I like how he has planted seeds in his children for a possibly life-long appreciation of growing their own food and seeing that they can do it in small spaces. Those sunflowers are pretty gorgeous, too!

Jul 15, 2014
Spectacular Foliage growth!
by: Jamie

I am not believing the old cliché "everything is bigger in Texas" when I look at the size of those vegetables and flowers! It seems that Oregon is the place to grow spectacular gardens.
Beautiful job...well done!

Jul 16, 2014
Anything that bonds dad's with their kids, I'm all for!
by: Anonymous

Sounds like a lot of work went in to make the yard be a family affair-not just in the labor but in the planning stages. Showing the value of raising your own food for your kids is a huge gift, as is all the time that comes with it.

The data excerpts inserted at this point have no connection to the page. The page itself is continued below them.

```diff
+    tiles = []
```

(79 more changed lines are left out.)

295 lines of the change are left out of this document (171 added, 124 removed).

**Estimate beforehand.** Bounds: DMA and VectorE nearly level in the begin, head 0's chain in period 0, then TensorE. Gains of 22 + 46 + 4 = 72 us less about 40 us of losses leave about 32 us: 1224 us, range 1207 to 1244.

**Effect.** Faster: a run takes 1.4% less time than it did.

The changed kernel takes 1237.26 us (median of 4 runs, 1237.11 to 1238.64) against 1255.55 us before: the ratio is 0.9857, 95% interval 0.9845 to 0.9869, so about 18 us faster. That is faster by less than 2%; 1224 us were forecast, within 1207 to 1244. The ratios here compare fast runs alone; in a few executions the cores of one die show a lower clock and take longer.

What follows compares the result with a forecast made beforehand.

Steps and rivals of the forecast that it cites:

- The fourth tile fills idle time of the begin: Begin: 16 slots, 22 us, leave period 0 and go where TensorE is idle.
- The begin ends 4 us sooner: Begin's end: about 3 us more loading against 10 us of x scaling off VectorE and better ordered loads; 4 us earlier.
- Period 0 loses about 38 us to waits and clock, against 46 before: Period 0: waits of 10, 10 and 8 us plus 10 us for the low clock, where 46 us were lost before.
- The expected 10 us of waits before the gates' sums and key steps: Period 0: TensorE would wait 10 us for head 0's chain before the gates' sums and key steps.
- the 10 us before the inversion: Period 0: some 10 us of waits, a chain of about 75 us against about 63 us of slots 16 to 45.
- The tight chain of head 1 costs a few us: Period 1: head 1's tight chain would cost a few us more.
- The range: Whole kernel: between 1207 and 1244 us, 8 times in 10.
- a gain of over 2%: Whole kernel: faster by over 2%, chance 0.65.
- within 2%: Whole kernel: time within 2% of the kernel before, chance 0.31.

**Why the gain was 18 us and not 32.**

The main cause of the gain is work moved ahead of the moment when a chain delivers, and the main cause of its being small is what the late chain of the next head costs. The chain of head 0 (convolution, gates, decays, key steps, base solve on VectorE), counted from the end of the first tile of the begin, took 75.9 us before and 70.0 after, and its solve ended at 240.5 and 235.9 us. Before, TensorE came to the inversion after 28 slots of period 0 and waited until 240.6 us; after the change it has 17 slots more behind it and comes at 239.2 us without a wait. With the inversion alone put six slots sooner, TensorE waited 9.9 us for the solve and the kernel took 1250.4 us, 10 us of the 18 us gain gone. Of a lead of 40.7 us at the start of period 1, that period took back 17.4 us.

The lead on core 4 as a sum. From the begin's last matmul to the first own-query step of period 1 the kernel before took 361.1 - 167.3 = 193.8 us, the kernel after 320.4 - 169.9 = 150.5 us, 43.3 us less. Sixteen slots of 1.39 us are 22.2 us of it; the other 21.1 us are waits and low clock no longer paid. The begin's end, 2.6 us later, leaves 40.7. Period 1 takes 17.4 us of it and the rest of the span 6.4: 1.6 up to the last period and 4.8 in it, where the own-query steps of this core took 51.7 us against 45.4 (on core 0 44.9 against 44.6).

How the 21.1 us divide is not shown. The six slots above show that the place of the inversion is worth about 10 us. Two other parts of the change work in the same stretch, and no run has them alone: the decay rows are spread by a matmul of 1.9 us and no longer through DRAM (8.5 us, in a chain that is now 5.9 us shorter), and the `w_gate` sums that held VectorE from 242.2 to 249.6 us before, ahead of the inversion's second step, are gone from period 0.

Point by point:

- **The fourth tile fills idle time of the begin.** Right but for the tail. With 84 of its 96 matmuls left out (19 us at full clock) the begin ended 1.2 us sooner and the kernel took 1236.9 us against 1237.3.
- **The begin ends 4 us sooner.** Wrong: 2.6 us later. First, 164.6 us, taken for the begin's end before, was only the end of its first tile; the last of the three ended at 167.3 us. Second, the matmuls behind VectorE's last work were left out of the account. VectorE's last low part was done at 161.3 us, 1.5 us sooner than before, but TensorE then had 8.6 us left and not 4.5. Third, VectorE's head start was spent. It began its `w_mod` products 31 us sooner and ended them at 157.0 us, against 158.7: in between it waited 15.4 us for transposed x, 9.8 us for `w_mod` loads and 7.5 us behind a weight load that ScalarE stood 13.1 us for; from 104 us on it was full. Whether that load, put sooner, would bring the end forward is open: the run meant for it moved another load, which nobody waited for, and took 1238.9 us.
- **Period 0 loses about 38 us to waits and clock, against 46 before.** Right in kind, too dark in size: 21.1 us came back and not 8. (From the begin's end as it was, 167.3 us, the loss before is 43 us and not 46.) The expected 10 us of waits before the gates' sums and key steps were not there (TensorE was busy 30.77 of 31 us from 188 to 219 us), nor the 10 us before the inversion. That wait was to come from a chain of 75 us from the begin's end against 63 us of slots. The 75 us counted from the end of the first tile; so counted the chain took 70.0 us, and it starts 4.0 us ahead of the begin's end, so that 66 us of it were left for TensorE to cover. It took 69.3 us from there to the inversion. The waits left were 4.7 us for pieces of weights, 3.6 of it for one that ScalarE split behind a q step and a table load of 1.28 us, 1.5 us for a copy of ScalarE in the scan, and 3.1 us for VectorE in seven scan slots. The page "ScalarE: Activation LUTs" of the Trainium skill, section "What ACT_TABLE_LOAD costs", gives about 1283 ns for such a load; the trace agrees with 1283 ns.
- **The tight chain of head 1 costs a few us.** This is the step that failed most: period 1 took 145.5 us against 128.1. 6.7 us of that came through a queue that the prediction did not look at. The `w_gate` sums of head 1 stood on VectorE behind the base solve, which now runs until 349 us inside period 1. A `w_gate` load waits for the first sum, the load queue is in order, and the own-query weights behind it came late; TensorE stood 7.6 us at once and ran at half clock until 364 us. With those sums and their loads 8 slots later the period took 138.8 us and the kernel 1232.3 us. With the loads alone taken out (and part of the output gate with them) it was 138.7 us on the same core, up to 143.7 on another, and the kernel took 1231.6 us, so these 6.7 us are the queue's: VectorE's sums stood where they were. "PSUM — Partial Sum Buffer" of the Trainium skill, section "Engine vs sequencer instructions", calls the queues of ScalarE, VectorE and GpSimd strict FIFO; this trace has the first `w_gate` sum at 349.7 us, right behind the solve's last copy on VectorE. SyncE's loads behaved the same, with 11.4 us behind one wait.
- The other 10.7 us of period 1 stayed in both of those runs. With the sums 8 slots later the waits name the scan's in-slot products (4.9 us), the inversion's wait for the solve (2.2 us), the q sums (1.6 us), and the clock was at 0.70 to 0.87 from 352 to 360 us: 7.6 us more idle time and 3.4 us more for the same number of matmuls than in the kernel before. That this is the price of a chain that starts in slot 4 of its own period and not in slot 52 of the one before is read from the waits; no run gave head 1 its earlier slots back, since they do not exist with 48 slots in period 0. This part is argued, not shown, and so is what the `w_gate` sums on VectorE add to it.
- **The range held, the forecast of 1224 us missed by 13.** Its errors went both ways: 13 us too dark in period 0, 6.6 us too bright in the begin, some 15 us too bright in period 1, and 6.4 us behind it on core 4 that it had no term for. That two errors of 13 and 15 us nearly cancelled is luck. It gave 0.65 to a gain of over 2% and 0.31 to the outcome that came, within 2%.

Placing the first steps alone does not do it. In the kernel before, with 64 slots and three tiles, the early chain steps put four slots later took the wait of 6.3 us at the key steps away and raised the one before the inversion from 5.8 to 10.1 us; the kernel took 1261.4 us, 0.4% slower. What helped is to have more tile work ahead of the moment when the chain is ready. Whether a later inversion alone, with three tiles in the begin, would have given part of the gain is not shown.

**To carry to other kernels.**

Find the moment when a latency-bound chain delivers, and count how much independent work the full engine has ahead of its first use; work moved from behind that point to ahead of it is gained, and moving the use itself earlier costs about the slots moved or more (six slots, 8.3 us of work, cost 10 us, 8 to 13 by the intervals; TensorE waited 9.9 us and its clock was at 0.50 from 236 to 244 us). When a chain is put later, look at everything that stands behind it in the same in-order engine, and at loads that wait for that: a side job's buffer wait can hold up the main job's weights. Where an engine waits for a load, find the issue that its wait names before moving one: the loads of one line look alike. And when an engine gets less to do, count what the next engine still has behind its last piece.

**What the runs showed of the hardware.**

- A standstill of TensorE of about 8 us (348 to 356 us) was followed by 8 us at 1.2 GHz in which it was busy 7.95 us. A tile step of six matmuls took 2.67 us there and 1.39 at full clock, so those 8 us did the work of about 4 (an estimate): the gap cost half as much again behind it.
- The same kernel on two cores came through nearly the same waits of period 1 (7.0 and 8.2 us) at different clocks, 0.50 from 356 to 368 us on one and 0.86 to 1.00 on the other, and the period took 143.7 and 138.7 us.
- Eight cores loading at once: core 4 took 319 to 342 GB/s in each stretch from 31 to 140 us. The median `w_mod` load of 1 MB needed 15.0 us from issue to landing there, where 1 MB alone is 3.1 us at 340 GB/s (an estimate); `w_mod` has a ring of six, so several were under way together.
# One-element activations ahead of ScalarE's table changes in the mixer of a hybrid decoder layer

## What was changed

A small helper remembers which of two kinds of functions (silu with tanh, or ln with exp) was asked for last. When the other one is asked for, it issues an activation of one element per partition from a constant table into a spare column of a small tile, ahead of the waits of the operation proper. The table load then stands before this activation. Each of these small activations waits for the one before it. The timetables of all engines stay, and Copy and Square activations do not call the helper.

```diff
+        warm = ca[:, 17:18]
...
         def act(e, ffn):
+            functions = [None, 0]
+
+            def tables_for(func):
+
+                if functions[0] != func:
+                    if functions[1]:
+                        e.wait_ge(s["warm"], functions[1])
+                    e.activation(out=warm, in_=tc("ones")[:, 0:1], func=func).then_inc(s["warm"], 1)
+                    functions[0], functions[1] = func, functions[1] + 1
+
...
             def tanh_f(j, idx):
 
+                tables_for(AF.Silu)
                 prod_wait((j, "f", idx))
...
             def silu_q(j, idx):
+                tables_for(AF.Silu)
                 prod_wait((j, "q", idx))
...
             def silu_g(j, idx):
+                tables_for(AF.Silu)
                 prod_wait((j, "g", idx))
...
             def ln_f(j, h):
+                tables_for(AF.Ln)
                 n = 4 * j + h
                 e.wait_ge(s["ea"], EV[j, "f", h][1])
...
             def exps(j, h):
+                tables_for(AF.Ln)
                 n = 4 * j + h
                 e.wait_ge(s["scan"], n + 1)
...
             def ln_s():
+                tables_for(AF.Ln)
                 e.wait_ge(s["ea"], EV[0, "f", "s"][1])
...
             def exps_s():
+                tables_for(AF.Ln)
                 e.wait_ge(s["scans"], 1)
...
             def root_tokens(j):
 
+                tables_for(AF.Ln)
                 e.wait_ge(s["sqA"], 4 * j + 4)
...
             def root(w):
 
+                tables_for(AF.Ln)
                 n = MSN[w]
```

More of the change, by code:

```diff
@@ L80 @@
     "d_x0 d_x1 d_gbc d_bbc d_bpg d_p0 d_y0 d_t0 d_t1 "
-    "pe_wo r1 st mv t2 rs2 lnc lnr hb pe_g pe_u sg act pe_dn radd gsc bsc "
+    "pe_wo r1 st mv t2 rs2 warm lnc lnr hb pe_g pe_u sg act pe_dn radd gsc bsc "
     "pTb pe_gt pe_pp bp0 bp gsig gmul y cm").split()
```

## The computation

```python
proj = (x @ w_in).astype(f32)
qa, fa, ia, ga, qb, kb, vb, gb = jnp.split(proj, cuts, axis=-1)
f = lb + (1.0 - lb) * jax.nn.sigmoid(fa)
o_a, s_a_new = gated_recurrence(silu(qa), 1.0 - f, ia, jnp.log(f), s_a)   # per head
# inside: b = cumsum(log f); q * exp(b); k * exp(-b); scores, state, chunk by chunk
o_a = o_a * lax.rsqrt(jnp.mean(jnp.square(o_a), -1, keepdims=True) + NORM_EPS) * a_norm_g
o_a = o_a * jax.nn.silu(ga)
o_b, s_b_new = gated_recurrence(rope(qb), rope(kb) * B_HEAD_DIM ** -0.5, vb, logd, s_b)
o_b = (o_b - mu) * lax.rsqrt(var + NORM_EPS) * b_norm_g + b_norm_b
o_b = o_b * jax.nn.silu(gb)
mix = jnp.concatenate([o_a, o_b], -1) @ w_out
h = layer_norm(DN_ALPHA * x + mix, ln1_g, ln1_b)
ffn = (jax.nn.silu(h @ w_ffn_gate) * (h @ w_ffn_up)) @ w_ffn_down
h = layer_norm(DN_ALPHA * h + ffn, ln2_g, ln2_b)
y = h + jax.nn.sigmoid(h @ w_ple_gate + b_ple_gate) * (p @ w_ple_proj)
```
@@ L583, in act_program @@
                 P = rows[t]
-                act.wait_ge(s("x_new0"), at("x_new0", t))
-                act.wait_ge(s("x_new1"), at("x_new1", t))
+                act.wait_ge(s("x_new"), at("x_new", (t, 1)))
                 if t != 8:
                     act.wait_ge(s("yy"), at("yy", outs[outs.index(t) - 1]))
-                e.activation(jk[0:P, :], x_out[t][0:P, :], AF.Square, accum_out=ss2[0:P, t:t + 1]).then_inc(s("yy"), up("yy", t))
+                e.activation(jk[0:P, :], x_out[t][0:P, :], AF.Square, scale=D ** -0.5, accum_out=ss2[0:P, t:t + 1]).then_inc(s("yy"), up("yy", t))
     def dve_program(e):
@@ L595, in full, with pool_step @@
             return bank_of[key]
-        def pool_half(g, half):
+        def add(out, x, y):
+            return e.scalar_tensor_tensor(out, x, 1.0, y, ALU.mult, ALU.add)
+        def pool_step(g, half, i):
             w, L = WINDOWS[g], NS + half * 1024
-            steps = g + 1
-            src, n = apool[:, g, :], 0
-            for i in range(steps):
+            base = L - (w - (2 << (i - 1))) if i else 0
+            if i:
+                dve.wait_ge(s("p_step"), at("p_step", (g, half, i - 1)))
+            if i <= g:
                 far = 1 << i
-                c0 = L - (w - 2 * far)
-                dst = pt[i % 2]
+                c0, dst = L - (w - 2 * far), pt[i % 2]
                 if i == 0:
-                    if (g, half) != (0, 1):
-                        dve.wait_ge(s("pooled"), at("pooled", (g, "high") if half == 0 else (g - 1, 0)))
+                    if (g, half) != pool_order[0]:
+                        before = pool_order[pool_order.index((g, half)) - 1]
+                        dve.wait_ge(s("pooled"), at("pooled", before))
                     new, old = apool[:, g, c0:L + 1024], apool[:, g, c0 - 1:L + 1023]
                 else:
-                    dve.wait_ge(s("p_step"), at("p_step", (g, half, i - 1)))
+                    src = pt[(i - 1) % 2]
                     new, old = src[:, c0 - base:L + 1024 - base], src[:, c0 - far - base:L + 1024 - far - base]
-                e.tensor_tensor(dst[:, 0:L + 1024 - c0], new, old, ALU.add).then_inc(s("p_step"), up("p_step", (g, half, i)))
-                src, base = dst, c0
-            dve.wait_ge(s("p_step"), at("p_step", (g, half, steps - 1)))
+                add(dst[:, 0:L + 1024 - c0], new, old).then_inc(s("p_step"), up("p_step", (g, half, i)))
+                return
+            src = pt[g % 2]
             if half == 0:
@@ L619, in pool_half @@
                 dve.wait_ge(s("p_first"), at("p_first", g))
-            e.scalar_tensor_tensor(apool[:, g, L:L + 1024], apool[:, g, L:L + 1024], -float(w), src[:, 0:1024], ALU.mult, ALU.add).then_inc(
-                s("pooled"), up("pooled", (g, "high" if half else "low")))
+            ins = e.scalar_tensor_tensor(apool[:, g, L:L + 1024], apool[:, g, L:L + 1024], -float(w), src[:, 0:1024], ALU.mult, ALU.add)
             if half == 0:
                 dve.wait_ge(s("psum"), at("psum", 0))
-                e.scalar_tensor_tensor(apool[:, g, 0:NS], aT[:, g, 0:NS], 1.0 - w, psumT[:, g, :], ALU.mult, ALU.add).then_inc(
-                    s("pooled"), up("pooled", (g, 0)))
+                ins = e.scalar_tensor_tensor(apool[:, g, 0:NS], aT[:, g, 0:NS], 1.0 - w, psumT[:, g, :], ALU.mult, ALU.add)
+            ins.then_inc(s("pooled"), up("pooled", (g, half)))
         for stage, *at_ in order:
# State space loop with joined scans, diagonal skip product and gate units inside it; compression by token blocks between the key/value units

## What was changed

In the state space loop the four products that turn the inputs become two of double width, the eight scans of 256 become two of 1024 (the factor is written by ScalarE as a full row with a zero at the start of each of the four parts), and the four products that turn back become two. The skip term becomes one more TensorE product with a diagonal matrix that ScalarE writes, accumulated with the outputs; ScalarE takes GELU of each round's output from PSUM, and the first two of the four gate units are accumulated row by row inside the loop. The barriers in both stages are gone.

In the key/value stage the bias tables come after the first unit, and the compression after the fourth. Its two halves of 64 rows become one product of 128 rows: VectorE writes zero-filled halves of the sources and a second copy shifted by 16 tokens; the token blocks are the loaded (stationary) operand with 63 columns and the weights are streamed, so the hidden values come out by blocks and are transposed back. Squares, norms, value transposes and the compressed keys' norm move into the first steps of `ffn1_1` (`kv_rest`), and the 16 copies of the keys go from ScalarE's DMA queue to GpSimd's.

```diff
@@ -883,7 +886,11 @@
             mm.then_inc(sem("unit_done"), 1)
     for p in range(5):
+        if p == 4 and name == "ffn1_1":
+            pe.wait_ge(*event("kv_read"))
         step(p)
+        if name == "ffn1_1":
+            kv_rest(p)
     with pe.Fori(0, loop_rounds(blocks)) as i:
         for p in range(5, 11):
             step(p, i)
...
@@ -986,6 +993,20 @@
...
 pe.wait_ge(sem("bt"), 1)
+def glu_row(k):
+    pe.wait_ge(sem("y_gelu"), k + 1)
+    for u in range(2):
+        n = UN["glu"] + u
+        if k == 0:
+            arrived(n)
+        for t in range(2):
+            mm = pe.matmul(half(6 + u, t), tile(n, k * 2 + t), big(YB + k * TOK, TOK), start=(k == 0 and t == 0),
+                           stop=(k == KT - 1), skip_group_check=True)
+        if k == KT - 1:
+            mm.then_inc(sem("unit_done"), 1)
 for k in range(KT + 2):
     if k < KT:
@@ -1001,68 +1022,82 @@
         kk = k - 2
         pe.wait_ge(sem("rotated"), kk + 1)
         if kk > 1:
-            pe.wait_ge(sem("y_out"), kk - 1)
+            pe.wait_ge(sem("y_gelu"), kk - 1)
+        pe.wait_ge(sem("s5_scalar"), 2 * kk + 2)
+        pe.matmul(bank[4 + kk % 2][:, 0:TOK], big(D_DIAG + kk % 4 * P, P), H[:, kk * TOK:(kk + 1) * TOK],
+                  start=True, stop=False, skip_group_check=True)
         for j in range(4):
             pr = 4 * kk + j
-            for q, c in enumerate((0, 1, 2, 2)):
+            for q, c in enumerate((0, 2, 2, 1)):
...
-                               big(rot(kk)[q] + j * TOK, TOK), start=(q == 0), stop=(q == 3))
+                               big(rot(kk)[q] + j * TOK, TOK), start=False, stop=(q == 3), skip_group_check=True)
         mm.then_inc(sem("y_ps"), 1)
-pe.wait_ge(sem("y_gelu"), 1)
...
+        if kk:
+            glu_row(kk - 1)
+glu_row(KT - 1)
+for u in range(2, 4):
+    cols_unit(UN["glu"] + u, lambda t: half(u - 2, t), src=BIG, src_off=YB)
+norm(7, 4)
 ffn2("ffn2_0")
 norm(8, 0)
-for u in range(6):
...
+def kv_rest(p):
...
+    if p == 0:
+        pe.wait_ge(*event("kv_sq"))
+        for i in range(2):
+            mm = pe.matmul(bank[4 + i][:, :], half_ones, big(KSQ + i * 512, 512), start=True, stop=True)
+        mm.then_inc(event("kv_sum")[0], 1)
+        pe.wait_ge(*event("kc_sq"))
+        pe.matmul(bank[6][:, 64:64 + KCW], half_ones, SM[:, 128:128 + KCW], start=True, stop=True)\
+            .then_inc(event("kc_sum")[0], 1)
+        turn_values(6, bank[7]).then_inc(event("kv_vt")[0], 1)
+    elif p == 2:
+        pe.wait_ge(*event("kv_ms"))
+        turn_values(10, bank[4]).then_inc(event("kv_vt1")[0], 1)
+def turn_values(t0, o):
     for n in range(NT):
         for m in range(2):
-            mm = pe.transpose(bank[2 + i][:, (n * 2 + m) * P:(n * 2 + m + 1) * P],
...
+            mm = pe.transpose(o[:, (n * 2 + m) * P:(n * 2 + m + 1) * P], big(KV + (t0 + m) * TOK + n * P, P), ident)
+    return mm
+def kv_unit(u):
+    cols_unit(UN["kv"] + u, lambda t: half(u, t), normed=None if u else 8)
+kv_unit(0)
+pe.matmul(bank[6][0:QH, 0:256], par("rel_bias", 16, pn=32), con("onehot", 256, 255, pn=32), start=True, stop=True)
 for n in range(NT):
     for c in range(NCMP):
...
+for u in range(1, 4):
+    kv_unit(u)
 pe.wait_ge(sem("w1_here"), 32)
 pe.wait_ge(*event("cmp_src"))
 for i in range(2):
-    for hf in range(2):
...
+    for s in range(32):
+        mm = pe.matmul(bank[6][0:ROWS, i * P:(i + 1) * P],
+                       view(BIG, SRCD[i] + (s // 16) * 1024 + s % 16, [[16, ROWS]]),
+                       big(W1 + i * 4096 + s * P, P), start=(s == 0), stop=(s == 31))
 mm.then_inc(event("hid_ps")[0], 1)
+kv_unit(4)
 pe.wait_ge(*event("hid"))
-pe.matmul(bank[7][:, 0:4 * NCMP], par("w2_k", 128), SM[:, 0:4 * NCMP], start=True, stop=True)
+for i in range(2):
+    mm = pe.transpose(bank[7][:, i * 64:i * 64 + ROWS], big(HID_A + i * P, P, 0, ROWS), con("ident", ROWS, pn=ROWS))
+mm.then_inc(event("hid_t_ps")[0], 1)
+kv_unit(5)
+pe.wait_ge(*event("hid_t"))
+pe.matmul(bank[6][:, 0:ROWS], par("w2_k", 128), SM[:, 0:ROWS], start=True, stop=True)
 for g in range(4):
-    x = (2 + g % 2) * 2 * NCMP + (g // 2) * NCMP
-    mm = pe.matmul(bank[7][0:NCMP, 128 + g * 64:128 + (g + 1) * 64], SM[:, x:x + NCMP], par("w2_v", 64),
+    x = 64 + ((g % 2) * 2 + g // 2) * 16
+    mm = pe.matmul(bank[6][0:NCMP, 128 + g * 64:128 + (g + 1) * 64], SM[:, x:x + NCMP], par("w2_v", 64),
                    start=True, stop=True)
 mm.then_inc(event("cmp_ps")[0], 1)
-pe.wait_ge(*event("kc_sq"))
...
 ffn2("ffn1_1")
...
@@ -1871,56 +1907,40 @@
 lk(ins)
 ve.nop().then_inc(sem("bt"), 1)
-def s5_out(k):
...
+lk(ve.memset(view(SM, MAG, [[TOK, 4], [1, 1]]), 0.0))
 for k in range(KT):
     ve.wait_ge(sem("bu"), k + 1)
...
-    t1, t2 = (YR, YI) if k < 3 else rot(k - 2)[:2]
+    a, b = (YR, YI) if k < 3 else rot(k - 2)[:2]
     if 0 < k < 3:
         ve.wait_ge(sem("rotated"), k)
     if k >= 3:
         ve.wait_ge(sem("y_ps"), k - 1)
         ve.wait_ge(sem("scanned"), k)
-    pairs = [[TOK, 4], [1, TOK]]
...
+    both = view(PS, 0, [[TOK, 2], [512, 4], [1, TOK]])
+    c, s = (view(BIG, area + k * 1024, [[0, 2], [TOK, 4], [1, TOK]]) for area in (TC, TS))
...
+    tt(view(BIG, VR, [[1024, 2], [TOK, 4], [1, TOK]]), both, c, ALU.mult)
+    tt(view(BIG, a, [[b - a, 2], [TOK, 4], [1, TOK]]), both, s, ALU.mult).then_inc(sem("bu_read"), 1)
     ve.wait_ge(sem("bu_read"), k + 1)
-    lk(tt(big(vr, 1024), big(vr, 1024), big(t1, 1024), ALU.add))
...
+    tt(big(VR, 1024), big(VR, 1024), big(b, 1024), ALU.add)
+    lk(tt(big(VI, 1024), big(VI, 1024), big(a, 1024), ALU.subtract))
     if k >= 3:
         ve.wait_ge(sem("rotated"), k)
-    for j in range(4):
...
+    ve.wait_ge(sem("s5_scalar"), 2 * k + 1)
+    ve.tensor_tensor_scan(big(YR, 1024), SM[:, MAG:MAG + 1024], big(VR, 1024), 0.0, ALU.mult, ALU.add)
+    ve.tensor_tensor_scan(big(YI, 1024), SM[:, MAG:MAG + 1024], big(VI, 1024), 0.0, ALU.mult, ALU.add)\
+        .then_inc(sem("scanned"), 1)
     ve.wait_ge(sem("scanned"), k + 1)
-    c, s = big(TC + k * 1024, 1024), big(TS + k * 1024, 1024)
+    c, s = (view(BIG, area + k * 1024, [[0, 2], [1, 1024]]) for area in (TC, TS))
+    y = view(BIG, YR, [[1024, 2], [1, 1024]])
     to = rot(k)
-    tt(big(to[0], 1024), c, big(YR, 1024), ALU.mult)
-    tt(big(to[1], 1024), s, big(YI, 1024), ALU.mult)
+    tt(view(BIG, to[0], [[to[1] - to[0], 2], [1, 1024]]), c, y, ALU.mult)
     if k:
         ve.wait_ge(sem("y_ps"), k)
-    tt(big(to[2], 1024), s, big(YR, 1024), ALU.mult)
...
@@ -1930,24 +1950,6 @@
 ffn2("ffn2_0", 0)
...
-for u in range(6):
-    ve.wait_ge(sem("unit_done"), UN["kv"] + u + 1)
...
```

The yard looks green and abundant. I like it!

Jul 16, 2014
Beautiful
by: Summer

Beautiful! Love what he has done with his yard. Lots of variety too.

Jul 16, 2014
Great Family Experience
by: Andrea

I love the family bonding! Also, the thought of getting home from work and grabbing a healthy snack before entering the house is awesome! Great job!!

Jul 17, 2014
Love the family togetherness
by: Anonymous

The family togetherness is what really touched me about this story, and the assortment of plants! Amazing!

Jul 29, 2014
I love how it stands out
by: Sarah

The picture where you can see the neighbors (forgive me Chad's neighbors if you're reading this) boring grass lawns behind the wonderful fullness of edibles is the best!